DATA UNDER STUDY:
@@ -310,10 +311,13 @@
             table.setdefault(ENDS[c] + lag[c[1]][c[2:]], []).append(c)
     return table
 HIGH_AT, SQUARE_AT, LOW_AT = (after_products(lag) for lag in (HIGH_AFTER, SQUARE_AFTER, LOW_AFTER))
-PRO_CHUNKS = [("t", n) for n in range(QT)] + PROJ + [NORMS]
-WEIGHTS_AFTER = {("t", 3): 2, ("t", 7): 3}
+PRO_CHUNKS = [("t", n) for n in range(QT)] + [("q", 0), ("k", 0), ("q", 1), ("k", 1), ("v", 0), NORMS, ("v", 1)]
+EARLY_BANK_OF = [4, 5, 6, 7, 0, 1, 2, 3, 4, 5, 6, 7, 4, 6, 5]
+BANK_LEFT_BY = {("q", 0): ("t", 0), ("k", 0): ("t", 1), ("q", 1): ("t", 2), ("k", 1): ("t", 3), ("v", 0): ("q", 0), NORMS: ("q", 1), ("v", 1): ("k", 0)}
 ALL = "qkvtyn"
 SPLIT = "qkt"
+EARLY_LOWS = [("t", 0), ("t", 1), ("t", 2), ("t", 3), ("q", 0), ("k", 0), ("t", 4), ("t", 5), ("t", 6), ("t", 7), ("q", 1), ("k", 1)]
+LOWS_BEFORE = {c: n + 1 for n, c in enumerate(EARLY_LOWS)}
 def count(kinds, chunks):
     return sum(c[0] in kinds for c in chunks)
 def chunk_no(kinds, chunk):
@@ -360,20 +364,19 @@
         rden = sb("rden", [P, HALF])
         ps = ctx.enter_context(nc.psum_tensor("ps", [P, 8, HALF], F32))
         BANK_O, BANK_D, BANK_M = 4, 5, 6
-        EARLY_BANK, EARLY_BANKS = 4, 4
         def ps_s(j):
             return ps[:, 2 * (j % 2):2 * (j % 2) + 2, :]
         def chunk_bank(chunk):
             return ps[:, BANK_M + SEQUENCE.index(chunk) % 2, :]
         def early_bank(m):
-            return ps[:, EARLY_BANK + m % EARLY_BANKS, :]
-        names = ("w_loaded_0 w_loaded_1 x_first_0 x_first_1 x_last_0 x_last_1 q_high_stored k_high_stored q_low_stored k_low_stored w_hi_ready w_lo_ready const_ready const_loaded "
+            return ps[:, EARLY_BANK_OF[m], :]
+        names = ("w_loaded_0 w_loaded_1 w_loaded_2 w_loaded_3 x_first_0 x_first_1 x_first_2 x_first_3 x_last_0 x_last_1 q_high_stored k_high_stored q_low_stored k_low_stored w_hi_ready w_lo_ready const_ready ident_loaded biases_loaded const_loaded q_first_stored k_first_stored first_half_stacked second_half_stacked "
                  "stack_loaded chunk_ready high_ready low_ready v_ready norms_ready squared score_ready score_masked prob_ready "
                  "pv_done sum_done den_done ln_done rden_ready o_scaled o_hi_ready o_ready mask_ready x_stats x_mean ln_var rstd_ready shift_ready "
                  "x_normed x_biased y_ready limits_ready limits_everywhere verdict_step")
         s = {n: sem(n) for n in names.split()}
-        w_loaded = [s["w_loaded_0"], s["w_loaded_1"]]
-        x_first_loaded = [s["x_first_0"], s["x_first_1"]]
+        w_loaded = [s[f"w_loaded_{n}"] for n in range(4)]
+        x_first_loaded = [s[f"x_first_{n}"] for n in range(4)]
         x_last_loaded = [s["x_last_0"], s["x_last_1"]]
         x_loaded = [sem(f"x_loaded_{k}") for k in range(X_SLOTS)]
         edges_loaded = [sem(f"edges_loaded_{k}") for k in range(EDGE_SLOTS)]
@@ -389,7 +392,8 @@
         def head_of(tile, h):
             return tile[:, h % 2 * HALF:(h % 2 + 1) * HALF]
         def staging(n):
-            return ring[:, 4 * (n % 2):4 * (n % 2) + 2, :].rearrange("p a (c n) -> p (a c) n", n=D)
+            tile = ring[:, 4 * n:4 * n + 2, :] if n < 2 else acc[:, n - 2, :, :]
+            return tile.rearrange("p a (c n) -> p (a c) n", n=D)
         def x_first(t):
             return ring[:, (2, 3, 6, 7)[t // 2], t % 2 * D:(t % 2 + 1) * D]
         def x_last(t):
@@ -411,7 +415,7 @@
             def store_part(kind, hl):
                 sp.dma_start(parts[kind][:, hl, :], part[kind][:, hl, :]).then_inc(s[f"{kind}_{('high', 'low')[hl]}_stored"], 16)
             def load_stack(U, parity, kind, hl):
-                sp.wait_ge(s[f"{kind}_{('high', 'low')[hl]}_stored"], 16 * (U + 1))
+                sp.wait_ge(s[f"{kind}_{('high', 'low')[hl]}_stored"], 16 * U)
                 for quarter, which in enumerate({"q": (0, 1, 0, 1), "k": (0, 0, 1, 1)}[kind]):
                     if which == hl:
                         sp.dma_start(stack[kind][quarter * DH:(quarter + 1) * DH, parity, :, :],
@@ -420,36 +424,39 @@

...

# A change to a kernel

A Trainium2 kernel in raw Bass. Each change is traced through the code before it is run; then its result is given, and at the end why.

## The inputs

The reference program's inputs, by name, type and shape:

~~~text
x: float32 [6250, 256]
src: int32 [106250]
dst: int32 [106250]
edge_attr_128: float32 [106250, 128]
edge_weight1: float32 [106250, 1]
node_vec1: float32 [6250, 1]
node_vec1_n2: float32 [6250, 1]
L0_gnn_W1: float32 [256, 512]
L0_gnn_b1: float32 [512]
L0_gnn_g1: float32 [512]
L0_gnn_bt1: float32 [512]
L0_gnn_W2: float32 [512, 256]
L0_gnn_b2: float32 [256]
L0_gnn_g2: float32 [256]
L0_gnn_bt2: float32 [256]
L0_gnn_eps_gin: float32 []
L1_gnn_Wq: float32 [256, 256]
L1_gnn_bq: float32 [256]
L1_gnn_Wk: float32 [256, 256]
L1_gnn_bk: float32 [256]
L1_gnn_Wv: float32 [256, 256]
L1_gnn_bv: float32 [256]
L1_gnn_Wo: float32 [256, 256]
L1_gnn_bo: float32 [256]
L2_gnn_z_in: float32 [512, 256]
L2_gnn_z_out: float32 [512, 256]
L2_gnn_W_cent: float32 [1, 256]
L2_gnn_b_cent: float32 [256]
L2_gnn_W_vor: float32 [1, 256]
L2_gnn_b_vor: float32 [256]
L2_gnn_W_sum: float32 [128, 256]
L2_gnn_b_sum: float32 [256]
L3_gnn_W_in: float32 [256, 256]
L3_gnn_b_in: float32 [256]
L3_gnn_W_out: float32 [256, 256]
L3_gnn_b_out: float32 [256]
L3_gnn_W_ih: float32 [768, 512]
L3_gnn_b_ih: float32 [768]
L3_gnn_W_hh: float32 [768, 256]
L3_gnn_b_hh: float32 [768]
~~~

TASK DESCRIPTION: Copy out each line of the data above, exactly, if it lies between the line holding "-389,7 +392,8 @@" and the line holding "return ring[:, 4", inclusive; copy no other line.

ANSWER TO THIS TASK:
@@ -389,7 +392,8 @@
         def head_of(tile, h):
             return tile[:, h % 2 * HALF:(h % 2 + 1) * HALF]
         def staging(n):
-            return ring[:, 4 * (n % 2):4 * (n % 2) + 2, :].rearrange("p a (c n) -> p (a c) n", n=D)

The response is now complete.